В этих условиях для Жени было очень удобно жить в доме командующего бакинским гарнизоном генерала Алиханова. Почти все свое время она проводила с Серафимой, горничной жены Алиханова.

Серафима, добрая молодая женщина, чувствовала, какую большую услугу оказывает она подруге, и была рада помочь ей хотя бы в этом.

Однако Женя знала: спокойная, без тревог и волнений жизнь не может продолжаться долго. На днях Серафима сказала ей, что собирается уезжать на родину, к родителям, и что поэтому Жене придется вскоре расстаться с гостеприимным кровом. Куда же Женя денется? Девушка думала не только о том, как ей спастись от преследований полиции, но и как прокормить стариков.

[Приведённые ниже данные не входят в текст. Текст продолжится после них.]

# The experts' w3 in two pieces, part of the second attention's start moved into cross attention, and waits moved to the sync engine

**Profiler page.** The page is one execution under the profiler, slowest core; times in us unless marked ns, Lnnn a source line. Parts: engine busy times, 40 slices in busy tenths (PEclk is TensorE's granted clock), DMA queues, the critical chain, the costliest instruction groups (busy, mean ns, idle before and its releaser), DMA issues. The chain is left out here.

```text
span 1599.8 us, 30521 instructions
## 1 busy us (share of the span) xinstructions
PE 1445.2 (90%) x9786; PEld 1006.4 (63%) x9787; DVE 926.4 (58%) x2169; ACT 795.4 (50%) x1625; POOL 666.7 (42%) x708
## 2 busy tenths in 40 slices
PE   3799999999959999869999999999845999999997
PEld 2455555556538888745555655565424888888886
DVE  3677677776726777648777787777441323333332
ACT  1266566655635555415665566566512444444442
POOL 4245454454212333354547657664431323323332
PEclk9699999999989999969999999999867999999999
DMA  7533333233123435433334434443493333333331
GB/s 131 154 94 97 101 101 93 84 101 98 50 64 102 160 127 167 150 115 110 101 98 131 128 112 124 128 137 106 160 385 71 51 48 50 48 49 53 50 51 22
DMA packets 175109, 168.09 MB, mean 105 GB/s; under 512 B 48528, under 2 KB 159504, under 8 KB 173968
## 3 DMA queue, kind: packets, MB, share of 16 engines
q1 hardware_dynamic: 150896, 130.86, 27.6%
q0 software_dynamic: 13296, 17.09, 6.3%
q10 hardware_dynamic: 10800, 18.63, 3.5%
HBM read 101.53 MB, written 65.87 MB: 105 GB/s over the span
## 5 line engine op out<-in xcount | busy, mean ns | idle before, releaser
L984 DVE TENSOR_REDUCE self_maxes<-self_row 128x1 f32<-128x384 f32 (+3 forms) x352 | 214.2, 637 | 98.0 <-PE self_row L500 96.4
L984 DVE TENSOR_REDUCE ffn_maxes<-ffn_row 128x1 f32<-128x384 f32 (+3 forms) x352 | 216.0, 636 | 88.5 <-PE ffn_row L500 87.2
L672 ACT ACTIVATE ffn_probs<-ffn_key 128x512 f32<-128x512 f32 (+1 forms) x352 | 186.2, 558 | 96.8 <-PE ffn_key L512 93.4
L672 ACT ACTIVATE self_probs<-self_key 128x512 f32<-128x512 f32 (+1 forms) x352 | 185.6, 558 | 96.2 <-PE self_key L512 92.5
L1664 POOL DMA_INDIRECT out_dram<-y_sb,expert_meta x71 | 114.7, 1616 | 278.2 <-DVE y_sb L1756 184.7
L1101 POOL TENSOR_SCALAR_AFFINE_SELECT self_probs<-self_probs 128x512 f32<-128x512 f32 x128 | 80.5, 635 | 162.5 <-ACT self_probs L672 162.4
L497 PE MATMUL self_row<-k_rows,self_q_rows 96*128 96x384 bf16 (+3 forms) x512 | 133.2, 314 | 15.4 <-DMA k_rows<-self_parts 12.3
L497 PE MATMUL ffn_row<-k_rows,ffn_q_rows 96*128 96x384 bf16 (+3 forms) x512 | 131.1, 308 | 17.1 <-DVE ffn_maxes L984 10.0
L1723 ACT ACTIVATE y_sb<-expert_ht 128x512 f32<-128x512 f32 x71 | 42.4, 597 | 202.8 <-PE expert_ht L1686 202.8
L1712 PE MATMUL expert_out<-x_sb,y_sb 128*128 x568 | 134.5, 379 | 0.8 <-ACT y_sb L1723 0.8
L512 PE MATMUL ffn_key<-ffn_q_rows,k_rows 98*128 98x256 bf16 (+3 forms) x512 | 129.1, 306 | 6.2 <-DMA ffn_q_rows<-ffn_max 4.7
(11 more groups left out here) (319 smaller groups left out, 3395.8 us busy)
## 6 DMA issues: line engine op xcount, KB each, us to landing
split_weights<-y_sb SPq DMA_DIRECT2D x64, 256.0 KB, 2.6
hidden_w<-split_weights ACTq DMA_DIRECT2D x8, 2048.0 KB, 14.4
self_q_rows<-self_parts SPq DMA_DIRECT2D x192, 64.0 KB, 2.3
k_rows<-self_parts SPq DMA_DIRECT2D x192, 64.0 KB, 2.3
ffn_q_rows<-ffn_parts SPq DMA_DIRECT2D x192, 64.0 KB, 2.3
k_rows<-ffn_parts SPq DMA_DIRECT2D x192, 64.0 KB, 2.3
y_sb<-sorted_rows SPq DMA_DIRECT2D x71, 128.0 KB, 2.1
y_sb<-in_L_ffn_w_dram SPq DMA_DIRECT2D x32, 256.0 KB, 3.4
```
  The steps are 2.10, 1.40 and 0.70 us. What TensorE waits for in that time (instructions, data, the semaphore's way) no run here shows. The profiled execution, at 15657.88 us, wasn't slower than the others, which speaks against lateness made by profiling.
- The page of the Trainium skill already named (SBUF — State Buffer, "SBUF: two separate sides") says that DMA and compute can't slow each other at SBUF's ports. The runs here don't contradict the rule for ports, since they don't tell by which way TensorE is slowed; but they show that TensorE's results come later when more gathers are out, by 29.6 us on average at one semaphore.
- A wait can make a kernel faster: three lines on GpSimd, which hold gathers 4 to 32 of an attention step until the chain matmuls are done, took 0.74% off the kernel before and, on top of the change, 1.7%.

Однажды жена Алиханова Заринтач-ханум позвала Женю в свою комнату и, протянув ей газету "Каспий", сказала:

- В одном приличном доме требуется служанка. Мой совет - устраивайся туда. Если понадобится, я могу похлопотать.

Обрадованная. Женя поблагодарила генеральшу, взяла газету и, возвратившись в комнату Серафимы, разыскала в отделе объявлений следующие строчки:

"Требуется русская воспитанная девушка, которая могла бы смотреть за женским гардеробом. Возраст - не старше 20 лет. Непременные условия: семья девушки не должна проживать в Баку, девушка должна быть чистоплотной и образованной. Желающие получить место могут обращаться ежедневно с 9 часов утра до 3 часов дня в контору при доме Гаджи Зейналабдина Тагиева на Горчаковской улице".

Женя сразу же загорелась желанием поступить на работу в дом миллионера Тагиева. Во-первых, это будет полезно для их подпольной работы, во-вторых, она, наконец, сможет помогать родителям.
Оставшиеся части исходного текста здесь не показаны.